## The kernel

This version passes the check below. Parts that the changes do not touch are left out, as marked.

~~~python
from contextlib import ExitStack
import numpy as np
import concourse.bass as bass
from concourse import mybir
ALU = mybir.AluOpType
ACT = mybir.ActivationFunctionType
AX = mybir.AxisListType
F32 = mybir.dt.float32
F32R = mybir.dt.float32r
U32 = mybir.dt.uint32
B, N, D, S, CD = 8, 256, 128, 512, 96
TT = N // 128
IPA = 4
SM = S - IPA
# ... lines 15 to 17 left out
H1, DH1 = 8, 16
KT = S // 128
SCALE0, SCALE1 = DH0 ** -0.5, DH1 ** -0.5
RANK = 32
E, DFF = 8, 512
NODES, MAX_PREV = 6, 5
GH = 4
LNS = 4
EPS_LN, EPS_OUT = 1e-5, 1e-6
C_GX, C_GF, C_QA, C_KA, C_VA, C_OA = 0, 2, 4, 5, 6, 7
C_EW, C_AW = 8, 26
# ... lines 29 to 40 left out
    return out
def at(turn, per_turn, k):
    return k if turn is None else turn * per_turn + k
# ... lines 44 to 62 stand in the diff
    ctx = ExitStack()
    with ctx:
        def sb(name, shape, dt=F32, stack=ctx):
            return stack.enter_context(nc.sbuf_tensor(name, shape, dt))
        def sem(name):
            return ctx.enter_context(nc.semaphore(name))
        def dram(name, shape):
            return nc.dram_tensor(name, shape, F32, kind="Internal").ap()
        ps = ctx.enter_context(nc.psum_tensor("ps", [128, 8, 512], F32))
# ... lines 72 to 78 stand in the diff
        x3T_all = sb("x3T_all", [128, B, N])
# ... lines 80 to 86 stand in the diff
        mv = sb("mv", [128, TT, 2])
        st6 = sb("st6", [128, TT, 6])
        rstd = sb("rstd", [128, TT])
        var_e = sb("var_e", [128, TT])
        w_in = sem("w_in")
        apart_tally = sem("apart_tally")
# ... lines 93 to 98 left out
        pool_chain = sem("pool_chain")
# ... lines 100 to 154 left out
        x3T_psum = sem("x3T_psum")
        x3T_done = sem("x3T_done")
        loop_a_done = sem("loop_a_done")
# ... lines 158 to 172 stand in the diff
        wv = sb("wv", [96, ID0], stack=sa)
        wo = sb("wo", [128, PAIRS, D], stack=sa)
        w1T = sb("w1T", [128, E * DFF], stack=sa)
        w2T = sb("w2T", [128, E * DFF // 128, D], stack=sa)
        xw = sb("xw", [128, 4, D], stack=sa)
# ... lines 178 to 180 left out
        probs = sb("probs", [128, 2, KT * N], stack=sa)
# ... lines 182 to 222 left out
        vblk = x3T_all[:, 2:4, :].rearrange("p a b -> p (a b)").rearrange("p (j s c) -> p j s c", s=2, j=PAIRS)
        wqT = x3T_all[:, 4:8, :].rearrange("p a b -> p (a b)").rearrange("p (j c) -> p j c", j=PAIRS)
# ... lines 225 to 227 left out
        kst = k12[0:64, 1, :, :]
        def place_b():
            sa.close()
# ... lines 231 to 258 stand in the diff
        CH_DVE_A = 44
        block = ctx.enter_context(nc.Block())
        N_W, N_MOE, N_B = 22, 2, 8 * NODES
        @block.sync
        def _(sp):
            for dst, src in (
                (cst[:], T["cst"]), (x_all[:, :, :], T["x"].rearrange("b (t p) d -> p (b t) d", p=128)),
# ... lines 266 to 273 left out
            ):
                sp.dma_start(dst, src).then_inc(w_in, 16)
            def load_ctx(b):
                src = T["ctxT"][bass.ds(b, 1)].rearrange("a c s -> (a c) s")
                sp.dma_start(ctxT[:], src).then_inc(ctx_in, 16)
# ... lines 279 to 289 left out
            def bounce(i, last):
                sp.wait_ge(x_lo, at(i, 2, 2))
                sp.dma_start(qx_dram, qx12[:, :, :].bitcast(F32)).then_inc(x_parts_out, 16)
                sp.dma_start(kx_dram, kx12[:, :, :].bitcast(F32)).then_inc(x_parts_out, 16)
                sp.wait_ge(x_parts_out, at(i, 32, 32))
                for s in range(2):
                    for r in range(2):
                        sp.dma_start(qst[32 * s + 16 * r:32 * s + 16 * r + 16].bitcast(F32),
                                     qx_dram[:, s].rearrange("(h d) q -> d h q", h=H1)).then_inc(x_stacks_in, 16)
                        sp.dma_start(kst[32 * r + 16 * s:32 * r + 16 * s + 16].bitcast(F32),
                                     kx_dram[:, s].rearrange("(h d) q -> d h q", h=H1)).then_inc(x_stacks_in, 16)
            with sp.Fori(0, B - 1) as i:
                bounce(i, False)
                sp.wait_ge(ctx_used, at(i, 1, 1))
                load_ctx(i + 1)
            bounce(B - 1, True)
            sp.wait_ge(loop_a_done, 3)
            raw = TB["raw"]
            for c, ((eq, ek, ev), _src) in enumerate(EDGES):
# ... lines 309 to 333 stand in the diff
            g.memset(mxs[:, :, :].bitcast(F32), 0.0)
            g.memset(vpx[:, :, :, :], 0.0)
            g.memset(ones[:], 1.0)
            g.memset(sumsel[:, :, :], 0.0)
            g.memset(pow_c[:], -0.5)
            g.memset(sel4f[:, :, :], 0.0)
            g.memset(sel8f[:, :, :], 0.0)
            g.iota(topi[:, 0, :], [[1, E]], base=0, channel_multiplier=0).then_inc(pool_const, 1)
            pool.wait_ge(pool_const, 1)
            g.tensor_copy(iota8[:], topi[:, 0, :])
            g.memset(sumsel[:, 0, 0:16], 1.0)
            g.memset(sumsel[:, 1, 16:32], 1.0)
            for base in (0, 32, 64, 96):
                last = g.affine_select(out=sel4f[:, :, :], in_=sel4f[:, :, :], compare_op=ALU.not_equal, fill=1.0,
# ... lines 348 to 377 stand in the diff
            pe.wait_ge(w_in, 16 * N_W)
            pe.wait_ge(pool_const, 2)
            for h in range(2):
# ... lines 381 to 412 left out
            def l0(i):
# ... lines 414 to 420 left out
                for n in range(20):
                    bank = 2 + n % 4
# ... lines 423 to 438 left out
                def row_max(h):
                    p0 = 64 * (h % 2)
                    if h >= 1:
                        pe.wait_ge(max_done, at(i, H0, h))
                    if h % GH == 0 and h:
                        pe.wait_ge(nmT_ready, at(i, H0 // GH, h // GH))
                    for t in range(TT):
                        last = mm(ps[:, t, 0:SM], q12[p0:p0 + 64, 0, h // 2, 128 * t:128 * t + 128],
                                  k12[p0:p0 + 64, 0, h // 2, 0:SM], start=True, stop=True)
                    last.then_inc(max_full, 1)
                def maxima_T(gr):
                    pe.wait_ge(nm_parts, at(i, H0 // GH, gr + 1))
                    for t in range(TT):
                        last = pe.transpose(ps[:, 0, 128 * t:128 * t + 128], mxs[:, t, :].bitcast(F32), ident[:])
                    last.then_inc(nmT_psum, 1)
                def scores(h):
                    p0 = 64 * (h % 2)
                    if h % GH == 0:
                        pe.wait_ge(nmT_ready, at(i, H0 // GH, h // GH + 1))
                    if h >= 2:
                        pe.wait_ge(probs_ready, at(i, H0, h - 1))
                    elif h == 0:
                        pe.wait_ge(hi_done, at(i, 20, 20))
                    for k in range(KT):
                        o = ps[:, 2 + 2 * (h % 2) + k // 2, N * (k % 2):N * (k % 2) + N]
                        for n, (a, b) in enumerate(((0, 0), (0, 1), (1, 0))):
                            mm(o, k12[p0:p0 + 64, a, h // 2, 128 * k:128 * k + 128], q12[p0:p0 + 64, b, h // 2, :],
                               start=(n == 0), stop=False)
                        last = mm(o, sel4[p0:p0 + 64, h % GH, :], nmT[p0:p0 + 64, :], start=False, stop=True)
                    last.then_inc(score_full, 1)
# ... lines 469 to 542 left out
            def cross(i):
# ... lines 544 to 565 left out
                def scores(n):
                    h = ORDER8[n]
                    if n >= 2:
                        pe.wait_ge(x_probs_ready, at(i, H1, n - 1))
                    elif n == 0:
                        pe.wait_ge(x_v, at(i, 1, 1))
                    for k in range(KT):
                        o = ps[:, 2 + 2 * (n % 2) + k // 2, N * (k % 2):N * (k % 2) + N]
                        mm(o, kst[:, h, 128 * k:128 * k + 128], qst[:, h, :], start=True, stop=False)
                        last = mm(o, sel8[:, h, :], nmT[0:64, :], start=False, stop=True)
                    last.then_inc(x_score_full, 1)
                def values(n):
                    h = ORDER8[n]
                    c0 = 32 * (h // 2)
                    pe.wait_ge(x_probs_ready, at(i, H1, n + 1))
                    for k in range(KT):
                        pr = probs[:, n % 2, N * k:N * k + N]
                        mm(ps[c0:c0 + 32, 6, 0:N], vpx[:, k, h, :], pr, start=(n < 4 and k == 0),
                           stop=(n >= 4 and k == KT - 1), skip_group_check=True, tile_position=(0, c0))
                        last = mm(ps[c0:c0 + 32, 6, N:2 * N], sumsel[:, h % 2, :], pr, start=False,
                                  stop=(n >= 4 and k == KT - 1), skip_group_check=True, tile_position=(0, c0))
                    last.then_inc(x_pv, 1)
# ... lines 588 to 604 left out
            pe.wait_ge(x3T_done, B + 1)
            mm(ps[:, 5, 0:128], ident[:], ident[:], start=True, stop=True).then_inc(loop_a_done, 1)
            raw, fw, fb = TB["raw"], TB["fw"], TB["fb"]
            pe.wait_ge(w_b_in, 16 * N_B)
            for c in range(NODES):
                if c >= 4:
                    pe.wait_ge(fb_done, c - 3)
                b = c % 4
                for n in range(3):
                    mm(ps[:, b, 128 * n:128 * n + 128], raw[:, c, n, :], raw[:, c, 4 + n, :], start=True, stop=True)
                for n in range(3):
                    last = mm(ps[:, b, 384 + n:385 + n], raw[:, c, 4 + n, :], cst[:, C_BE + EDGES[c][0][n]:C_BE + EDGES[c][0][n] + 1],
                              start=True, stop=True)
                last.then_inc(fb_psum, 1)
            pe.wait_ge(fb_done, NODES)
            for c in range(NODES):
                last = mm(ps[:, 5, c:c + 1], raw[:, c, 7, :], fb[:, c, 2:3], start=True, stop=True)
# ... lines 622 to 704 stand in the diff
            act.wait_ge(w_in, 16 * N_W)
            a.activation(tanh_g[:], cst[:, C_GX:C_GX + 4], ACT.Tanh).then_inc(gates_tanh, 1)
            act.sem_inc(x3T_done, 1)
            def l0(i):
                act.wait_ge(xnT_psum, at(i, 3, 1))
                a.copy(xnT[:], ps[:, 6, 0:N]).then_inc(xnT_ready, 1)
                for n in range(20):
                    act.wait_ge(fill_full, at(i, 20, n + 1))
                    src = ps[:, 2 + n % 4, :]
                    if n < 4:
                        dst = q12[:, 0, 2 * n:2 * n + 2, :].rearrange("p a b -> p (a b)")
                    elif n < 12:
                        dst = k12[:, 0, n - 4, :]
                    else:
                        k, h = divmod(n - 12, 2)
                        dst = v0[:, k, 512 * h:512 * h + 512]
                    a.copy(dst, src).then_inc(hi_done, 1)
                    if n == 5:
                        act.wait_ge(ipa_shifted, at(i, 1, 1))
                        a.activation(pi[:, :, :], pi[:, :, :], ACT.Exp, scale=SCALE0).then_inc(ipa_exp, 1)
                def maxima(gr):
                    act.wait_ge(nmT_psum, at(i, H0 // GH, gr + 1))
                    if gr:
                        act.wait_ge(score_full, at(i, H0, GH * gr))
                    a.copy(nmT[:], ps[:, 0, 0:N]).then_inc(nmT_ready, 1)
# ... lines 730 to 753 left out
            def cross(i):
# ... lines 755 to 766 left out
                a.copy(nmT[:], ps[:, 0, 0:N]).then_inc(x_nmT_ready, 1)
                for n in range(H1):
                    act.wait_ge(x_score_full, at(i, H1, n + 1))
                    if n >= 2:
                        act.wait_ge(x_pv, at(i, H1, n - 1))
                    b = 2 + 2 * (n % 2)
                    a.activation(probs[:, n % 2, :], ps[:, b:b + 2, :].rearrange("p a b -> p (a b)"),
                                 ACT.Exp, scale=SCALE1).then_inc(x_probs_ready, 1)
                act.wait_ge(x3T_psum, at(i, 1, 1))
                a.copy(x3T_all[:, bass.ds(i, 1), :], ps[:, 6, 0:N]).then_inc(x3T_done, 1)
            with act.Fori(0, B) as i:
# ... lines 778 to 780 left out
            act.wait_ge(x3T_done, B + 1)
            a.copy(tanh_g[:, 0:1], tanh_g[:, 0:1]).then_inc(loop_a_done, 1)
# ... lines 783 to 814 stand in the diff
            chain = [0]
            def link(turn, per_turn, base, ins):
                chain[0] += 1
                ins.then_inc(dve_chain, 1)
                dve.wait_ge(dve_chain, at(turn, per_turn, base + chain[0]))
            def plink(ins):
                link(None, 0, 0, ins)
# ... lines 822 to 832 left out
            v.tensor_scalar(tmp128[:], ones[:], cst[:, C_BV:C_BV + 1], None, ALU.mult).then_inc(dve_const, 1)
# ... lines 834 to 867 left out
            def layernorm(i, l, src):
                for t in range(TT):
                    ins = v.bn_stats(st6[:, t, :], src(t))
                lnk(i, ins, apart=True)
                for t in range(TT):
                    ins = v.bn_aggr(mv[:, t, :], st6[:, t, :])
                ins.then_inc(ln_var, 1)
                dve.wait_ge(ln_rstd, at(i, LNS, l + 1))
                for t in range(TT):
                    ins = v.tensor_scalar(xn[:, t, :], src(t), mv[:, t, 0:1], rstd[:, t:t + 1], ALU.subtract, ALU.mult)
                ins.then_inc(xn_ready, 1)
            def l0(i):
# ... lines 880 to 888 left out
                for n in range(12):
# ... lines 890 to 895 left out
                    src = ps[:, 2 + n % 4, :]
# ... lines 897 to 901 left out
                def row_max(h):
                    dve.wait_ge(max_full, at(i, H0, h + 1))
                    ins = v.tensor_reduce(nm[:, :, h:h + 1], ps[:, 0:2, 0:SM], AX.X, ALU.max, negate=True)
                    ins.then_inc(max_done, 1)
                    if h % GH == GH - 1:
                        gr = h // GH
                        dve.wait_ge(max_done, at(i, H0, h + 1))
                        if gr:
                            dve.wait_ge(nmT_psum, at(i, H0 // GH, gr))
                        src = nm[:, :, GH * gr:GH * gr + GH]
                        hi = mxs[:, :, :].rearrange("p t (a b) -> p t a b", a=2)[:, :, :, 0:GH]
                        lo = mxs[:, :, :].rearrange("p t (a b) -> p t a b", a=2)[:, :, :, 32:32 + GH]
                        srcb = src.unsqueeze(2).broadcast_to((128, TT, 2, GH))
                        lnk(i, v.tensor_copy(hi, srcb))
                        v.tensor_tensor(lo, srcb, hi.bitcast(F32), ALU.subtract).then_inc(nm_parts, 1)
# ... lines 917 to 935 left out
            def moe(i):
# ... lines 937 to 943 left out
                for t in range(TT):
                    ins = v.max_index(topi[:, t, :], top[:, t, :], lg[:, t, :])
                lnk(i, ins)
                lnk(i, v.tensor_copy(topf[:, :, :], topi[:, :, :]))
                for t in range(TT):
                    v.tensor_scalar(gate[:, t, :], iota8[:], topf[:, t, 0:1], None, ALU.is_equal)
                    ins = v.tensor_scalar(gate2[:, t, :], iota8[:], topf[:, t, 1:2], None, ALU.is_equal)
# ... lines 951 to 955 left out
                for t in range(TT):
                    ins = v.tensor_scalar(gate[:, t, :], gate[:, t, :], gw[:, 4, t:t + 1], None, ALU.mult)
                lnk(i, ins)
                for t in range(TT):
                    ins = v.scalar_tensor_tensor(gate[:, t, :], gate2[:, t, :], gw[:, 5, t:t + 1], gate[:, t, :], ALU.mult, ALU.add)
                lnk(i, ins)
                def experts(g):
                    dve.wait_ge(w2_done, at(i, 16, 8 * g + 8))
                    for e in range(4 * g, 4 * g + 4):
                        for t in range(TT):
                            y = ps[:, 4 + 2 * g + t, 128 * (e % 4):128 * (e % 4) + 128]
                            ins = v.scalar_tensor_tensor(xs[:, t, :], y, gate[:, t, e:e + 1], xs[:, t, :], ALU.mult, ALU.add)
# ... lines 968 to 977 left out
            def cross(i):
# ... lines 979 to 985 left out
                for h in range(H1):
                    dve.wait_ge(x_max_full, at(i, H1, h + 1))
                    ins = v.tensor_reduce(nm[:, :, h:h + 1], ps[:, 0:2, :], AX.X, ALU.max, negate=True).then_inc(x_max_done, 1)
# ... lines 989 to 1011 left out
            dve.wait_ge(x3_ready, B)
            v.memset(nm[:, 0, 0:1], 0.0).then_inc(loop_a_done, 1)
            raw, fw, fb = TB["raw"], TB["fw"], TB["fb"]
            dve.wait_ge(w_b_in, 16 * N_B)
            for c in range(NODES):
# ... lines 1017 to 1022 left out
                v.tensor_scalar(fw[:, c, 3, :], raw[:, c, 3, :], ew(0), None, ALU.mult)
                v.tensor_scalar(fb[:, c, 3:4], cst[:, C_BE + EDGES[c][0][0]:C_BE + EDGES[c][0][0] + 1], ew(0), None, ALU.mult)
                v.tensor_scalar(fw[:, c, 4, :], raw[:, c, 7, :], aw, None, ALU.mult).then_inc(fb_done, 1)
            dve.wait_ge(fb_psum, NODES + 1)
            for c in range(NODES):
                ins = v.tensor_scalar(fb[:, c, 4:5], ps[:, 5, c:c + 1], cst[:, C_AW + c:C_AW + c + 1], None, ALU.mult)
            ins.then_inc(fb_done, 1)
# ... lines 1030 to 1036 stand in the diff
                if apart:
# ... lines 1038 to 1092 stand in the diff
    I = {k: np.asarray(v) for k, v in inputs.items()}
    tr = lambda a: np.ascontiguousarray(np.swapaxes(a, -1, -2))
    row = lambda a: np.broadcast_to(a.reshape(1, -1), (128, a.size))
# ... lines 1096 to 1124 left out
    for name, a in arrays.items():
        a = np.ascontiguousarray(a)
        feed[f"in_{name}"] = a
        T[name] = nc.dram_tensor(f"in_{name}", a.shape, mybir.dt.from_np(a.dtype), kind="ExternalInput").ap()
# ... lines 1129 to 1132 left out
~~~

--------

[Assignment]: Every line in the records above that holds "ones" counts once; state the total and nothing else.

[Output of the exercise]: 2